YOUR ASSIGNMENT> Beginning at the line containing "Idle time of" in the material below and ending at the line containing "### What did the runs show of the hardware?", return each line exactly and add nothing.

SOURCE DATA below:

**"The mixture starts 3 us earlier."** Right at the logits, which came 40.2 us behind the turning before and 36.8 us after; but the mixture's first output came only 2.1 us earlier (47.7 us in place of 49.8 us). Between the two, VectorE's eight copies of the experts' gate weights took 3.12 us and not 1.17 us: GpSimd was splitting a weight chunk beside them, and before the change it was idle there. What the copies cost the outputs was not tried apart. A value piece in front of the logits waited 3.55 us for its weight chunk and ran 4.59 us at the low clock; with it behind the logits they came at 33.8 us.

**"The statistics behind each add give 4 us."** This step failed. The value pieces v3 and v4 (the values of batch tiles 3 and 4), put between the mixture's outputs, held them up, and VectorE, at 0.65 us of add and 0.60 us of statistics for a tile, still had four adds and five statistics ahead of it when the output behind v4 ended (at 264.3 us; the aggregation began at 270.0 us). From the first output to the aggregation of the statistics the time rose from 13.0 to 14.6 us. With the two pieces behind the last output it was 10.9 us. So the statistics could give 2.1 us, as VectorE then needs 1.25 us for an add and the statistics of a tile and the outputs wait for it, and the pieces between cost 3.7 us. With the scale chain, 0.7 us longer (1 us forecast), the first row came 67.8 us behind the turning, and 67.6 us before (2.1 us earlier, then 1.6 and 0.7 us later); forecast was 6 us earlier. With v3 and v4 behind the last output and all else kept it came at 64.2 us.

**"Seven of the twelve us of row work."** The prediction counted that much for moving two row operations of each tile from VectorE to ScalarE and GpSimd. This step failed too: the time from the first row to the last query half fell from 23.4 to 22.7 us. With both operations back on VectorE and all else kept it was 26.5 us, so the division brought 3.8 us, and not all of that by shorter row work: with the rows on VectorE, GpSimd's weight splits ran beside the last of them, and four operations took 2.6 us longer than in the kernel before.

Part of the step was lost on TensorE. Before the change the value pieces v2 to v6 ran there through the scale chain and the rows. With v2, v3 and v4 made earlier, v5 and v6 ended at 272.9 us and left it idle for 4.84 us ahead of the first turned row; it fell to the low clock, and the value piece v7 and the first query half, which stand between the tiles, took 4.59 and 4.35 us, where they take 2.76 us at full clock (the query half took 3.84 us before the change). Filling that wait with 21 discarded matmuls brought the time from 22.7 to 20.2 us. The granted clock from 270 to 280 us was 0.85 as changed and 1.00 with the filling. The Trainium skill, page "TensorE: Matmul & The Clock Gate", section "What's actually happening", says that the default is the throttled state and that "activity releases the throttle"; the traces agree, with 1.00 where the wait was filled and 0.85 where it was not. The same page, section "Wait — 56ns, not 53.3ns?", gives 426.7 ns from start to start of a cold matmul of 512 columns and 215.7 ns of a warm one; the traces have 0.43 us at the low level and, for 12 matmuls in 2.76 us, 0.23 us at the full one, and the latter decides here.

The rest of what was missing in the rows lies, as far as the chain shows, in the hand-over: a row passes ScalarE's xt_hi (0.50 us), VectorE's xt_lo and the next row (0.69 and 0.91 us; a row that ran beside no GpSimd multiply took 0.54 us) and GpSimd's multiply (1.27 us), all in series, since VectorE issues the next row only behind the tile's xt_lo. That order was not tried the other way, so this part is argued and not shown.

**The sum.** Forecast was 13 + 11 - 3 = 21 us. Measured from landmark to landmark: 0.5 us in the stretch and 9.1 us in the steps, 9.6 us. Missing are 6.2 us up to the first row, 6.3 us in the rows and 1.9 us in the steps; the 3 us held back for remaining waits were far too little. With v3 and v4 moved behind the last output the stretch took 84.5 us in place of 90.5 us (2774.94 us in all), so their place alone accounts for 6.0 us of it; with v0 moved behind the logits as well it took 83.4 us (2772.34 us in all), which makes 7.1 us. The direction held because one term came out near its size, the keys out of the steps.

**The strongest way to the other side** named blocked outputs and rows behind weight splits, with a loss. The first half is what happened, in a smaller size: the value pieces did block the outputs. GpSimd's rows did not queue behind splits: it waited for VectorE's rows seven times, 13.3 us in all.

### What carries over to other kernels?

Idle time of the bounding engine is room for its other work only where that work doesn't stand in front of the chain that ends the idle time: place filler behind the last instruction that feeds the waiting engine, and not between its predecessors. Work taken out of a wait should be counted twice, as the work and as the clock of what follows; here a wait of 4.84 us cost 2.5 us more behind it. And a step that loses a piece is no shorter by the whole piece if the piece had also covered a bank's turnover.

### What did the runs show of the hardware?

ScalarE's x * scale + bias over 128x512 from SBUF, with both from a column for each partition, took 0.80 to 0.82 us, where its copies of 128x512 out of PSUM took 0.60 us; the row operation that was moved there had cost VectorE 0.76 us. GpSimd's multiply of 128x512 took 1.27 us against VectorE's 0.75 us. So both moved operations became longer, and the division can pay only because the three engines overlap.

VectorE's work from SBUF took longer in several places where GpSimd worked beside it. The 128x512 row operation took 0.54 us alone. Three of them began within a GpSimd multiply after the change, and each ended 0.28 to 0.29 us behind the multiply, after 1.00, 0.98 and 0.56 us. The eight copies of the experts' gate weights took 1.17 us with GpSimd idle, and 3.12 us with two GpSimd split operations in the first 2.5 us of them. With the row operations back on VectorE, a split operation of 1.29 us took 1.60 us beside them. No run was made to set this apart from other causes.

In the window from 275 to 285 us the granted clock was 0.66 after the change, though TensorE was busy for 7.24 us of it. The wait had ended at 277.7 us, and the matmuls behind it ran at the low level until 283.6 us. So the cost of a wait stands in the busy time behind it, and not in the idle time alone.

End of SOURCE DATA.
SOURCE DATA below:

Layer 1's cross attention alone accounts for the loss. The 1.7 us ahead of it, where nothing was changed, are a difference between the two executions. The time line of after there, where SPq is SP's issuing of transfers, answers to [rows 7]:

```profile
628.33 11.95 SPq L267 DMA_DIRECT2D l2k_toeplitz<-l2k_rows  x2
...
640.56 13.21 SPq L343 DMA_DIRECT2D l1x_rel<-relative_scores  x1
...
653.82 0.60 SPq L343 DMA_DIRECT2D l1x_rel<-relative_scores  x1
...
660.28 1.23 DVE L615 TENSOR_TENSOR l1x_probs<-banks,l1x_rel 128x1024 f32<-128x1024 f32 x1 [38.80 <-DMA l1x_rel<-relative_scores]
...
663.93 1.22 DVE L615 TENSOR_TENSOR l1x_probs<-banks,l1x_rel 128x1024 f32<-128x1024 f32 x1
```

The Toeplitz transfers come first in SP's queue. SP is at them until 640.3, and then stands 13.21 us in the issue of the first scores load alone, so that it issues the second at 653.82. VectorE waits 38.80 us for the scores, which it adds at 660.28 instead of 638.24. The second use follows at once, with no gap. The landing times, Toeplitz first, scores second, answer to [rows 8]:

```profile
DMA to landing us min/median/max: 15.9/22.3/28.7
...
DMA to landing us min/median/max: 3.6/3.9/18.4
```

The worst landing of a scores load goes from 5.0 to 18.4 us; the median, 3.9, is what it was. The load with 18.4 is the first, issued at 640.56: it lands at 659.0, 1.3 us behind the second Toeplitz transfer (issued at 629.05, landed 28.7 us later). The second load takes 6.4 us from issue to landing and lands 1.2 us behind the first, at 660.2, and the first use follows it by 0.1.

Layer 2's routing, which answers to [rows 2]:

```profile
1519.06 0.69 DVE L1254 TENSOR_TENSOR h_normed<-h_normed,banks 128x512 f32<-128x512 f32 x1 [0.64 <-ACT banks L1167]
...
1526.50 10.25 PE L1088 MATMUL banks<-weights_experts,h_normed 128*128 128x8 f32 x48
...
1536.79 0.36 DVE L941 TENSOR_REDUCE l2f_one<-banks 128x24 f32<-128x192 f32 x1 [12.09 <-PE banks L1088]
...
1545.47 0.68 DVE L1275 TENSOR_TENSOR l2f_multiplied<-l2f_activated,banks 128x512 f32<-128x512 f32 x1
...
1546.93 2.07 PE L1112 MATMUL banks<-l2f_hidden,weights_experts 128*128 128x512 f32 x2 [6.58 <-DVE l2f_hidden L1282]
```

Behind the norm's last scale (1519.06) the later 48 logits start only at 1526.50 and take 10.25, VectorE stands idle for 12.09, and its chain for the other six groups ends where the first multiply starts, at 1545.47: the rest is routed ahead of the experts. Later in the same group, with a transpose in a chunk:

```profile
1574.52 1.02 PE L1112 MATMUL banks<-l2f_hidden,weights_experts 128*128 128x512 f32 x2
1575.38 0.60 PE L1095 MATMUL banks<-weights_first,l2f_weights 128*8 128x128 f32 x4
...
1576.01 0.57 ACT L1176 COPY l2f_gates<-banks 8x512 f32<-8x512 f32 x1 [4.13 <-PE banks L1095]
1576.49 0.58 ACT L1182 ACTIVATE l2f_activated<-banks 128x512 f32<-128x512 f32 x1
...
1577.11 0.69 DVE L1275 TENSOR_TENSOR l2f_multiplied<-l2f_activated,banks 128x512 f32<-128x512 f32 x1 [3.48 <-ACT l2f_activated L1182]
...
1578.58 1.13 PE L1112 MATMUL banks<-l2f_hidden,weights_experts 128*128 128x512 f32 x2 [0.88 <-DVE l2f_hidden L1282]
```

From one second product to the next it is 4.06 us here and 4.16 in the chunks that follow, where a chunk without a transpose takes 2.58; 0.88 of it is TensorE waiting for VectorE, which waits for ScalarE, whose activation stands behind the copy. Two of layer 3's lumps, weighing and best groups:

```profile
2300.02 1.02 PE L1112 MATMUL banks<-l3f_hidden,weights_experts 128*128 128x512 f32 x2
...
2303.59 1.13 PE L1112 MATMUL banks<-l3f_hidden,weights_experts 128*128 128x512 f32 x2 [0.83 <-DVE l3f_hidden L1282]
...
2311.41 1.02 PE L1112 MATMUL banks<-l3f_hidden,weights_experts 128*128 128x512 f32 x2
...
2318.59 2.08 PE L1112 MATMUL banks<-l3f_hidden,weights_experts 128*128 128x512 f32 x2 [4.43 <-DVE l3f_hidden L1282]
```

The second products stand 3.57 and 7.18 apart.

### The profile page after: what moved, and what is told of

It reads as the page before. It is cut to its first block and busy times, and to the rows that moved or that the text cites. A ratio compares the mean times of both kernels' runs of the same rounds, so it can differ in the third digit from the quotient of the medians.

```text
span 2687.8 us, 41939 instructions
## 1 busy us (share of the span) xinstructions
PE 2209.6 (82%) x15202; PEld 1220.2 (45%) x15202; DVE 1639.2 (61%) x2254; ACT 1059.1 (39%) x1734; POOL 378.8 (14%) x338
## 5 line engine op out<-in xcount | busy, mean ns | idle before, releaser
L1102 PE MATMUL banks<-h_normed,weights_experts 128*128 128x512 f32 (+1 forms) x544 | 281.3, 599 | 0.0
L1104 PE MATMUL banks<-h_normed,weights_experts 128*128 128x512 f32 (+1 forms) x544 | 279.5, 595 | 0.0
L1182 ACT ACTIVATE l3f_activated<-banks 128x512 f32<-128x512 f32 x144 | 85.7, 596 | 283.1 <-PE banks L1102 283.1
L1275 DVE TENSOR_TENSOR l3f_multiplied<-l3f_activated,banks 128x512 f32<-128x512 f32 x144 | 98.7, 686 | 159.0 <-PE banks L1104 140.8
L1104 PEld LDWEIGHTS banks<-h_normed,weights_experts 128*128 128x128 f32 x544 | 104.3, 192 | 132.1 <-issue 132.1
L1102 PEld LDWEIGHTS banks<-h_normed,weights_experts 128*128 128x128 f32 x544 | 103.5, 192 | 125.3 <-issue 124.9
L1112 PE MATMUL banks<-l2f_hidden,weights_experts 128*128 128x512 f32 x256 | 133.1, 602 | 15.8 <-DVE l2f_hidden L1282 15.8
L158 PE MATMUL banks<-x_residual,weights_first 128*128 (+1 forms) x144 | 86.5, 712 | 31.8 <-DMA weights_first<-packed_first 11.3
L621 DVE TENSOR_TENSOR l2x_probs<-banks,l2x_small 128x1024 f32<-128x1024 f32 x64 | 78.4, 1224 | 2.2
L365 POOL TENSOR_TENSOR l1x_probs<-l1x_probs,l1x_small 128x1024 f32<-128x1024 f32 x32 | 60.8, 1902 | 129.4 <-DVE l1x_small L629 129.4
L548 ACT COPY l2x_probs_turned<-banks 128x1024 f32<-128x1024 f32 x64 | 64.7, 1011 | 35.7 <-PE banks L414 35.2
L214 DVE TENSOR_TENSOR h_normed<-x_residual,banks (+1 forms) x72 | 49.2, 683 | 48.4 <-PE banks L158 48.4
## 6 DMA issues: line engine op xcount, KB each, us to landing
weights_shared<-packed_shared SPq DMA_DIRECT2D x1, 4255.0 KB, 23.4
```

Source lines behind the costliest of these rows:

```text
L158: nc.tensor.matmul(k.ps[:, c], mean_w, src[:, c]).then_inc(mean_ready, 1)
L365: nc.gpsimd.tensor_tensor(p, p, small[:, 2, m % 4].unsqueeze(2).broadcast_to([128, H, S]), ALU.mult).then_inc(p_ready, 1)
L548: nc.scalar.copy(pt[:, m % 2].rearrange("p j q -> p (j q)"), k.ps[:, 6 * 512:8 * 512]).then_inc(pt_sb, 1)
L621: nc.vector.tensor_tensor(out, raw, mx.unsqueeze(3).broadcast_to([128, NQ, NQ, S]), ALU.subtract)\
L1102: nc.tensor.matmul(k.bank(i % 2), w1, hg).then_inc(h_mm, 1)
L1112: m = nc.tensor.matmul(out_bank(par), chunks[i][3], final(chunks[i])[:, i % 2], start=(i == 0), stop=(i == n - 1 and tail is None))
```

End of SOURCE DATA.

SOLUTION>
Idle time of the bounding engine is room for its other work only where that work doesn't stand in front of the chain that ends the idle time: place filler behind the last instruction that feeds the waiting engine, and not between its predecessors. Work taken out of a wait should be counted twice, as the work and as the clock of what follows; here a wait of 4.84 us cost 2.5 us more behind it. And a step that loses a piece is no shorter by the whole piece if the piece had also covered a bank's turnover.

### What did the runs show of the hardware?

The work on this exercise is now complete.